Let us define a countable model $\cal{M}$ = $(M,+_M ,\cdot_M, <_M)$ of $Q$ (Robinson arithmetic) to have a (primitive) recursive presentation if $\cal{M}$ is isomorphic to $(\omega, \oplus, \otimes)$, where $\omega$ is the set of natural numbers, and $\oplus$, and $\otimes$ are (primitive) recursive functions.
Similarly we can define what it means for $\cal{M}$ to have a feasible presentation, by insisting that $\oplus$, and $\otimes$ are polynomial-time computable functions (and representing natural numbers by their base-2 representations).
Questions.
(1) Is there a nonstandard model of the fragment IOpen of $PA$ with a feasible presentation? IOpen is a subsystem of Peano arithmetic whose induction axioms are limited to open (quantifier free) formulae.
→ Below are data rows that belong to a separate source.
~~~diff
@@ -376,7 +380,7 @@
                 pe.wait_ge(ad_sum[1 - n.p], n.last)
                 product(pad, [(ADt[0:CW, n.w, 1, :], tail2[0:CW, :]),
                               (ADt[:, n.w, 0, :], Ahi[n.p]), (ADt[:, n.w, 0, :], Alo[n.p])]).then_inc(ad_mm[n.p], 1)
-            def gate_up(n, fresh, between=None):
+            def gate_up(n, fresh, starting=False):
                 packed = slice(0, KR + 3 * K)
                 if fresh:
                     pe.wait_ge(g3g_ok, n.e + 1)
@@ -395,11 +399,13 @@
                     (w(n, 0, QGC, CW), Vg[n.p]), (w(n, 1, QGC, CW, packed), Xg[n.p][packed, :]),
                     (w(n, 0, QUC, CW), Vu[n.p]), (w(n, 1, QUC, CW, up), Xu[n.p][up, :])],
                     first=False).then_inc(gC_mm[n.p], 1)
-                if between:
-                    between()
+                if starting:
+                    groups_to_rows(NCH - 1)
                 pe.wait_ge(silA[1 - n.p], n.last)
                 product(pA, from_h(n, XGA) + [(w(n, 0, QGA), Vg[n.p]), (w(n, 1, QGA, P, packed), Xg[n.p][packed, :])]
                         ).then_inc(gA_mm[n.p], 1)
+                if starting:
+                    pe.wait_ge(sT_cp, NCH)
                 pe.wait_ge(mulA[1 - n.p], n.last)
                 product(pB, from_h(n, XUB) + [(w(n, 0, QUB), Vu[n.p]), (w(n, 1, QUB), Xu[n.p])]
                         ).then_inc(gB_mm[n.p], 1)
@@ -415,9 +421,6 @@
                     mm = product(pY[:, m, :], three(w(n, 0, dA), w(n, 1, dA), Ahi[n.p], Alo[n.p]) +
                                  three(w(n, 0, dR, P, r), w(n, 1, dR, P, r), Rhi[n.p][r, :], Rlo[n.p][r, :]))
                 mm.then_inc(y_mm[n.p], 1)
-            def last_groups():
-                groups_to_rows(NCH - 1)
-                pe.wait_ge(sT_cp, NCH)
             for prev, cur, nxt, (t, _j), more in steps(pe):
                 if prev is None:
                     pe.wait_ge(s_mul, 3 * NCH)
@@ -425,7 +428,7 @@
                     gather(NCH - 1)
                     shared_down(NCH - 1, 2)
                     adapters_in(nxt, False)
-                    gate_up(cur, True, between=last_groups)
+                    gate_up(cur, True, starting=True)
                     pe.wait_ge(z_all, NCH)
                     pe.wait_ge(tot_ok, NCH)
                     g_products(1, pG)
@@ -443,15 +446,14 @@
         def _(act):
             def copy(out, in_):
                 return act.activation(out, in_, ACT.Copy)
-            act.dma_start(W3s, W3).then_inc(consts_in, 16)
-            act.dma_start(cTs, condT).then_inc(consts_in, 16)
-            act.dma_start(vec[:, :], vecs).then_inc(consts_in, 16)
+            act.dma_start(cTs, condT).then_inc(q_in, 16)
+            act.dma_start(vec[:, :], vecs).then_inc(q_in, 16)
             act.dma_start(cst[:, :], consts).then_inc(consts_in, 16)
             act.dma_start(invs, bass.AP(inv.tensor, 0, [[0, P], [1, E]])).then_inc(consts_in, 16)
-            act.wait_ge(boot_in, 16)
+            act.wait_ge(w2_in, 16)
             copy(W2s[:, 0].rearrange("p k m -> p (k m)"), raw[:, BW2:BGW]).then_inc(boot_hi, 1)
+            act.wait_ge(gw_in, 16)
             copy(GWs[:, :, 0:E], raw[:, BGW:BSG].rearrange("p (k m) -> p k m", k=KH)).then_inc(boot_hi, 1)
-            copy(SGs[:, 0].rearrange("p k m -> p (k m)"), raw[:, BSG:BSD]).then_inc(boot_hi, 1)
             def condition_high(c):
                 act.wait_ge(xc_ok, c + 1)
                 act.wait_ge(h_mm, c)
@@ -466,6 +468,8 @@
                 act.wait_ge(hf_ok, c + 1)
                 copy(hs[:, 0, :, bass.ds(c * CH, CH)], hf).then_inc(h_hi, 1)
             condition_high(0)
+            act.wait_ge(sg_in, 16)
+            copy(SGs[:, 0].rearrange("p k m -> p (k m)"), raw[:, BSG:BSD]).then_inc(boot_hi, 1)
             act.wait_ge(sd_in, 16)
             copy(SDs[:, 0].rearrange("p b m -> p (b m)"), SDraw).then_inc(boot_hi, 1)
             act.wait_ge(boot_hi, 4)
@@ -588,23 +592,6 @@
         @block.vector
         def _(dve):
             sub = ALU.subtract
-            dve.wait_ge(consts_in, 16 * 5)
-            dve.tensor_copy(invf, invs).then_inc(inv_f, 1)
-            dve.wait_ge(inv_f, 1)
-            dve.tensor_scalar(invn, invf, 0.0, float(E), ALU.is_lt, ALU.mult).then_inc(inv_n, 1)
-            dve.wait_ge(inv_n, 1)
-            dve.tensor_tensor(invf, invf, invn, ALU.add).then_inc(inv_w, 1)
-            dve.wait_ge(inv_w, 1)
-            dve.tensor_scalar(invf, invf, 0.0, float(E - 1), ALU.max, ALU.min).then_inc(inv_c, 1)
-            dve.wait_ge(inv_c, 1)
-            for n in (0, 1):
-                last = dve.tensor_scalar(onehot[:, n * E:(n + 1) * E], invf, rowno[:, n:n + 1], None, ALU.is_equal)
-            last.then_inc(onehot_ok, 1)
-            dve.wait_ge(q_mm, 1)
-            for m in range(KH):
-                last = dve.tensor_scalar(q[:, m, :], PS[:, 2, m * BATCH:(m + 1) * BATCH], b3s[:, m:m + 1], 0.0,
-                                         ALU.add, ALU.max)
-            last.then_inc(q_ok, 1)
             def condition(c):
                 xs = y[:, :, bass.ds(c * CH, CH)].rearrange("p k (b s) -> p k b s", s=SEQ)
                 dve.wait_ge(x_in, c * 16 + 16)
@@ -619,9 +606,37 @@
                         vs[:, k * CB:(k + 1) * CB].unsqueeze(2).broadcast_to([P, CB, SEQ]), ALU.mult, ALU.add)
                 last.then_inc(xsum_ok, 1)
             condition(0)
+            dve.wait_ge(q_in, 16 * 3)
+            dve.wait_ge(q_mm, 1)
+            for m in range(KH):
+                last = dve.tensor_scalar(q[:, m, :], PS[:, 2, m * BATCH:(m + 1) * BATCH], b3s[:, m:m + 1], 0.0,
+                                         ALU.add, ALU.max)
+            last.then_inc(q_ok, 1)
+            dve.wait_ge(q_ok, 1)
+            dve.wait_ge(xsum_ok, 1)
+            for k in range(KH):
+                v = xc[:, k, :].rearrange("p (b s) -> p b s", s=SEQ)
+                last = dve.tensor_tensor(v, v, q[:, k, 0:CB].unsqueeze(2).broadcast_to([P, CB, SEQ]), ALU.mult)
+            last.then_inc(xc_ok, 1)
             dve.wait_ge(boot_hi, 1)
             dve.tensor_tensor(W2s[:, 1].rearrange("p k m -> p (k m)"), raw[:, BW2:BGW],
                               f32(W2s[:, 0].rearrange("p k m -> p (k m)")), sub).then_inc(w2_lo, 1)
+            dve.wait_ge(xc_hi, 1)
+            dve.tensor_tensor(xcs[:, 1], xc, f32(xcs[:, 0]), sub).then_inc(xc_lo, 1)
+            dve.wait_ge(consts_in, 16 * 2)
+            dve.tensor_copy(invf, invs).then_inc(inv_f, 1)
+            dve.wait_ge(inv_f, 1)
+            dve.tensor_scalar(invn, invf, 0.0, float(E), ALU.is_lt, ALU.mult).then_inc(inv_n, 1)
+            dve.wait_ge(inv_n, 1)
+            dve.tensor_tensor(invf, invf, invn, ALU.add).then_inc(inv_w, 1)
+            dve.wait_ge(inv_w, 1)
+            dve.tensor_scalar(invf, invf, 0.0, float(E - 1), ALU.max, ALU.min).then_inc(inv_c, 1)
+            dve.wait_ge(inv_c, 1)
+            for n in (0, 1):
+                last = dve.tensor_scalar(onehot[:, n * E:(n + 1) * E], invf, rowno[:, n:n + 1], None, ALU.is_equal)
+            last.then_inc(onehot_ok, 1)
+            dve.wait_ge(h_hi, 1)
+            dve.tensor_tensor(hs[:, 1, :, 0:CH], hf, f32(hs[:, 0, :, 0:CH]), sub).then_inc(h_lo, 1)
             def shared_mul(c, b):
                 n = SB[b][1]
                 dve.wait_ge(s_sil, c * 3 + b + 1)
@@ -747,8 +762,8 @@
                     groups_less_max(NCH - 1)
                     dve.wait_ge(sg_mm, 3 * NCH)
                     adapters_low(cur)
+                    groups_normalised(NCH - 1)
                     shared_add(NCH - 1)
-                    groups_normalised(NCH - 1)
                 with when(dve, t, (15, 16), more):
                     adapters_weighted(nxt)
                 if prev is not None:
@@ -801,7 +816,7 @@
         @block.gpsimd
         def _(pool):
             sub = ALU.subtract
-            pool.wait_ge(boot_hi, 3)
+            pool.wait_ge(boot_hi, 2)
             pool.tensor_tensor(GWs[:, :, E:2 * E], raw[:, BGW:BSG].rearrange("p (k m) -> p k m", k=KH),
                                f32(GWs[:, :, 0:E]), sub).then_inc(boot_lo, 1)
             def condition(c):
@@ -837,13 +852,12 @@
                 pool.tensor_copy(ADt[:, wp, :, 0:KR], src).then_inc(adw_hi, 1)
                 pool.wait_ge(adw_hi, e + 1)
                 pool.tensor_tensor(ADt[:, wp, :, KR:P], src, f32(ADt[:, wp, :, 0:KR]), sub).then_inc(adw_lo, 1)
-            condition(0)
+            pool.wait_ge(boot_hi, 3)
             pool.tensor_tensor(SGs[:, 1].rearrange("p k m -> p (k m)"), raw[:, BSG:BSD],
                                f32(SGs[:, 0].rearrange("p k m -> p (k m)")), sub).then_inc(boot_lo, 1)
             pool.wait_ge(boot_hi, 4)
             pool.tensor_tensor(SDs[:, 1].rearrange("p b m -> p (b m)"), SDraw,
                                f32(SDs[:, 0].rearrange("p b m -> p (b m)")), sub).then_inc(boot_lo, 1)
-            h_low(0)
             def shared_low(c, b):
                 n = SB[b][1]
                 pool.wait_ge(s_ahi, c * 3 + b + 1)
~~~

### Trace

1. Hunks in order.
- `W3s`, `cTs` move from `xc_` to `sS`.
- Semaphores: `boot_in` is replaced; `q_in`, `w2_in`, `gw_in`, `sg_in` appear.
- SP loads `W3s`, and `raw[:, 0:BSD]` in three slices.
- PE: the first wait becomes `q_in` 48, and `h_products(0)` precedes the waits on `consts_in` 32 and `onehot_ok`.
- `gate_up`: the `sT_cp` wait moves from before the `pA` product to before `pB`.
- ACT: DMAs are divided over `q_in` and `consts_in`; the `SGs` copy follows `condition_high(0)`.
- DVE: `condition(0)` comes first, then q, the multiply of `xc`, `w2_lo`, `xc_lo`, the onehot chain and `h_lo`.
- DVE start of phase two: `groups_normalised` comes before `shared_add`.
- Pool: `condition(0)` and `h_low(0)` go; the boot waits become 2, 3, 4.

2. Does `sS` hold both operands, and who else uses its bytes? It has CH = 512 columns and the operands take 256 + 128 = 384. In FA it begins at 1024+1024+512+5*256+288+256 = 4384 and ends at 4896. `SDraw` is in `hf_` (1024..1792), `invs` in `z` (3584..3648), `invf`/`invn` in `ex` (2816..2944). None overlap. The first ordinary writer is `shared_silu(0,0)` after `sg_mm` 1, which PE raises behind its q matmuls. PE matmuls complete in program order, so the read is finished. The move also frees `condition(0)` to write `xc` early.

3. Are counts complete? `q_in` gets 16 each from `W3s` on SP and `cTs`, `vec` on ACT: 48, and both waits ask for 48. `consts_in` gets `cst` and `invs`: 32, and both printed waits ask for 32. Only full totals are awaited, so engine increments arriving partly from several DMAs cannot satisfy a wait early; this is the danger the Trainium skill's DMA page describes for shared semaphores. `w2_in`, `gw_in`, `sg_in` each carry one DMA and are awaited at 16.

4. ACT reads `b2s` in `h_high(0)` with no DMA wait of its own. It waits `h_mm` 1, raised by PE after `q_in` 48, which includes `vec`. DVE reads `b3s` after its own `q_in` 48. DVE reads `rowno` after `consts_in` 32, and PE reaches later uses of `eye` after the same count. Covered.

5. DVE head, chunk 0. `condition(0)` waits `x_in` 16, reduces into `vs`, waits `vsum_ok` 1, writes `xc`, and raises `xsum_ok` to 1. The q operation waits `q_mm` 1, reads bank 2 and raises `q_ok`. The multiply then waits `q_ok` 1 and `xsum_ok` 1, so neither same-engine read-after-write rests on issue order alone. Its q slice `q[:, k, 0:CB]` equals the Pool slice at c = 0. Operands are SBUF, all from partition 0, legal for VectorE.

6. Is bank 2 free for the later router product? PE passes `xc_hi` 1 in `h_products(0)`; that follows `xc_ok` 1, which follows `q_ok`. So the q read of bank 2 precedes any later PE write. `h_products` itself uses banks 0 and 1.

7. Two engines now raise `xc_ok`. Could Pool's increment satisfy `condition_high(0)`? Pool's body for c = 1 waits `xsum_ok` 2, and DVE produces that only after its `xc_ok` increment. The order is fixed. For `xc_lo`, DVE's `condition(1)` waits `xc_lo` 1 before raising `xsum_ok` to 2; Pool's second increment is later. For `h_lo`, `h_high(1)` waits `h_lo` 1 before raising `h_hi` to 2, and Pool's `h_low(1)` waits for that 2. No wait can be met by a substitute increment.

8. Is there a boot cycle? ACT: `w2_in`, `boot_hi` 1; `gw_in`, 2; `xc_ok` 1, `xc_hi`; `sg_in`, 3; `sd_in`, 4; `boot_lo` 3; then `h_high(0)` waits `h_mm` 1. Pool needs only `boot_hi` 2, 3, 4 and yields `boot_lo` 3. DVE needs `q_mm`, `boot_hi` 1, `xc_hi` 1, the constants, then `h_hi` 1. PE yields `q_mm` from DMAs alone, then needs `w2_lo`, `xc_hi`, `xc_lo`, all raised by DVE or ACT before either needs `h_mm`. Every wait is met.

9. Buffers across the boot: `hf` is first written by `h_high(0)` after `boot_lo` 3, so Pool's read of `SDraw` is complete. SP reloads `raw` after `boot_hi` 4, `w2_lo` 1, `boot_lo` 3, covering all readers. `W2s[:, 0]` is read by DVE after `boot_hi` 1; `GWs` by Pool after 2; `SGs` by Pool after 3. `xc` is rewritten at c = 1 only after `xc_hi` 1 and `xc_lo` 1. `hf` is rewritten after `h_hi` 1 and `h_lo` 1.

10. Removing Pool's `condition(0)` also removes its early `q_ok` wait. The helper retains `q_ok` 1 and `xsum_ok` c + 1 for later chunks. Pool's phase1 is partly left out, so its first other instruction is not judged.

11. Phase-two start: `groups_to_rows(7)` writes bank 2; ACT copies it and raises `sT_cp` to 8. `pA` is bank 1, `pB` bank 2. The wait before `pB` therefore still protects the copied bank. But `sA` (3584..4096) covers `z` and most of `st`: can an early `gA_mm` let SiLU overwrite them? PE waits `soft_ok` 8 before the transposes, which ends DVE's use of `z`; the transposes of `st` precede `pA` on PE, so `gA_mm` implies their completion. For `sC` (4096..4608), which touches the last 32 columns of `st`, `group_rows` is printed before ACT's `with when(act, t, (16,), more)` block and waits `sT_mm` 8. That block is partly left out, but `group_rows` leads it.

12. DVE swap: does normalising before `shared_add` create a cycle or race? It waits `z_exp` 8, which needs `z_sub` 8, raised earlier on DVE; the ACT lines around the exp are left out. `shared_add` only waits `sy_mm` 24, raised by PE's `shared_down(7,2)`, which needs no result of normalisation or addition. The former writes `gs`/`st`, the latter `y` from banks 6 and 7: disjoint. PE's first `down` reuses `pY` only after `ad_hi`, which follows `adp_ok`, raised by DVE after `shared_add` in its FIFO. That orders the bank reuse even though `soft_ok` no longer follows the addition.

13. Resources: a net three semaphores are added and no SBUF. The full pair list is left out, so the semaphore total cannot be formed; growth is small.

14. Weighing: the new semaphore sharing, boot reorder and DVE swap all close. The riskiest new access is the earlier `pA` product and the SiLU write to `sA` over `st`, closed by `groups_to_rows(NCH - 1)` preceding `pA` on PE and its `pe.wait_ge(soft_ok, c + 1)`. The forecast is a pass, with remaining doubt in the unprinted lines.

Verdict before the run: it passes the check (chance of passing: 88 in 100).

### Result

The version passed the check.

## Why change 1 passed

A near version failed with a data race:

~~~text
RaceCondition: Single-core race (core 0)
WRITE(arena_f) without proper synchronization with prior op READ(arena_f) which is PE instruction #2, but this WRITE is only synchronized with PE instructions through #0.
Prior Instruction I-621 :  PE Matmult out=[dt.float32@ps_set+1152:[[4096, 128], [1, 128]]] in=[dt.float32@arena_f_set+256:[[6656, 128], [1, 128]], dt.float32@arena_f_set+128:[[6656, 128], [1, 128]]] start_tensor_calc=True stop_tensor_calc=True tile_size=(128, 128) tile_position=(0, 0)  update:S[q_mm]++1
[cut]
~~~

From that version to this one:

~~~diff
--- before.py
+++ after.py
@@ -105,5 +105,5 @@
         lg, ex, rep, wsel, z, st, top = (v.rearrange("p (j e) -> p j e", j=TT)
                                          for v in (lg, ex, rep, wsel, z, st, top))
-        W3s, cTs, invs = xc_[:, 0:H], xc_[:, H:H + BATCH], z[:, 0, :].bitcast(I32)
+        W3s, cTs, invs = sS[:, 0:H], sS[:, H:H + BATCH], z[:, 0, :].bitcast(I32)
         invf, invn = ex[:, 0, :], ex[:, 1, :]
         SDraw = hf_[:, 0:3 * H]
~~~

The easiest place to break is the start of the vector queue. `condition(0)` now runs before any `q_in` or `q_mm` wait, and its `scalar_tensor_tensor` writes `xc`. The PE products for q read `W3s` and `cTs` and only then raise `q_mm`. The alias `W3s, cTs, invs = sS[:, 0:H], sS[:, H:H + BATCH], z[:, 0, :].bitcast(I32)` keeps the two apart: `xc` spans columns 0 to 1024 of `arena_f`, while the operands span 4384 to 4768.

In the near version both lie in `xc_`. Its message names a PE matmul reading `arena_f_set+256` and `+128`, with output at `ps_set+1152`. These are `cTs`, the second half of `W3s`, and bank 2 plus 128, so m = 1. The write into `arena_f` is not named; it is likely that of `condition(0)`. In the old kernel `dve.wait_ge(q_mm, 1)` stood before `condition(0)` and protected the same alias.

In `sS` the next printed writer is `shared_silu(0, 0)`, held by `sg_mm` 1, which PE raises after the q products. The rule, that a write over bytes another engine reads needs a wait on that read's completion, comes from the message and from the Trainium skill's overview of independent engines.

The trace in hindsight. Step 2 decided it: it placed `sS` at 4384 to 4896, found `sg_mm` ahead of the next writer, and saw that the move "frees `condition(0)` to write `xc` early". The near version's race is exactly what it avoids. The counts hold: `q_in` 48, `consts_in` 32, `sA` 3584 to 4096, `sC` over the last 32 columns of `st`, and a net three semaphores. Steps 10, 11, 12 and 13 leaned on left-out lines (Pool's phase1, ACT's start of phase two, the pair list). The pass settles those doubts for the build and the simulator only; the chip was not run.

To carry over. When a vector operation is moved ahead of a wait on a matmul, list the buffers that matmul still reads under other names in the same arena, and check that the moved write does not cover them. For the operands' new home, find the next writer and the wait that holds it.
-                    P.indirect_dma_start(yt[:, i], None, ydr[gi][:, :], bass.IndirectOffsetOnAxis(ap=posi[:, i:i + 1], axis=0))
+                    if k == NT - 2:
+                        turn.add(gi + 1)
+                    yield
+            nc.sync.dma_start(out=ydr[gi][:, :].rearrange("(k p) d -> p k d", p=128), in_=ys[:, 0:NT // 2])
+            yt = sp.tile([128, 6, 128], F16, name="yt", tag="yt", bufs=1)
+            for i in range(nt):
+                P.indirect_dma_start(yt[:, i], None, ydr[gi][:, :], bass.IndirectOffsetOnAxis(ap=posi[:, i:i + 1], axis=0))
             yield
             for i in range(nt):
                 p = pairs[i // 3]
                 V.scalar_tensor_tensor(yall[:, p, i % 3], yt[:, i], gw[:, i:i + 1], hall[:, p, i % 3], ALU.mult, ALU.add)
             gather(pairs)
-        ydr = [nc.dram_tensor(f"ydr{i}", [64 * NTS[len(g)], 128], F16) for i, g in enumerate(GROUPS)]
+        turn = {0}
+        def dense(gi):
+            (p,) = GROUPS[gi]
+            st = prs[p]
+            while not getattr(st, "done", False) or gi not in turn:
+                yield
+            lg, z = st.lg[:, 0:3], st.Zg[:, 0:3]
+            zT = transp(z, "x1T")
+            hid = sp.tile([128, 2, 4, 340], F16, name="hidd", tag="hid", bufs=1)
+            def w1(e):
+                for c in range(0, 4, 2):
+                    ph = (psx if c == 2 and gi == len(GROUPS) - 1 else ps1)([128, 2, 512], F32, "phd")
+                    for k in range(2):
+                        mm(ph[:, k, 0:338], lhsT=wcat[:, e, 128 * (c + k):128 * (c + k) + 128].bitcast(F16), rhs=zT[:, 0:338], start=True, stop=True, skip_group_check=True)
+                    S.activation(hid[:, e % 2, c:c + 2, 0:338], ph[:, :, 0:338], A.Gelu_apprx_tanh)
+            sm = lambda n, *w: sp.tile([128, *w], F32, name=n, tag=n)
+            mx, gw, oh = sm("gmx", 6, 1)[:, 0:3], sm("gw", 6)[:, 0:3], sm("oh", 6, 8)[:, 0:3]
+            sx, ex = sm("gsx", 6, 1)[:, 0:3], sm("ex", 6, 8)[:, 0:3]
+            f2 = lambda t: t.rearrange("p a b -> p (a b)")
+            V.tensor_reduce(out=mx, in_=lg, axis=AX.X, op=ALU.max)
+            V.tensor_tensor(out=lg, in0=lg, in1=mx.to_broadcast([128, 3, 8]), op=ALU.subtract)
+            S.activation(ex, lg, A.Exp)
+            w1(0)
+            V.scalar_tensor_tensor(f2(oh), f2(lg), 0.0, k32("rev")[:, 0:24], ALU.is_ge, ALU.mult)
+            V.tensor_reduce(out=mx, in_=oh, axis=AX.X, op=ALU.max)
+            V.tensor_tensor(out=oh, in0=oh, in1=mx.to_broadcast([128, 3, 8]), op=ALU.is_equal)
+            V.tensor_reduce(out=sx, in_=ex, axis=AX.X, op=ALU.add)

(2) Suppose a model $\cal{M}$ of IOpen has a recursive (i.e., computable) presentation, does $\cal{M}$ also a primitive recursive presentation? If so, and the answer to (1) is positive, does it have a feasible presentation?
Motivation for the Questions.
Shepherdson (1967) showed that (a) models of IOpen are precisely the integer parts of real closed fields; and (b) in contrast to $PA$, there are nonstandard models of IOpen that have a recursive presentation.
As shown in this paper (which appeared in Theor. Comp. Sci. 2017), in certain classes of structures the notion of having a recursive presentation coincides with the notion of having a primitive recursive presentation; and in some other classes of structures, these two notions diverge (but the paper does not address the status of models of arithmetic).
Shepherdson's work was extended by a number of researchers, including Berarducci, Otero, Moniri, and most recently (to my knowledge) Mohsenipour, who constructed a recursive nonstandard model for IOpen with the GCD property and cofinal primes (in the reference below, he informed me that his construction results in a primitive recursive presentation).
Mohsenipour, Shahram, A recursive nonstandard model for open induction with GCD property and cofinal primes. (English summary) Logic in Tehran, 227–238, Lect. Notes Log., 26, Assoc. Symbol. Logic, La Jolla, CA, 2006.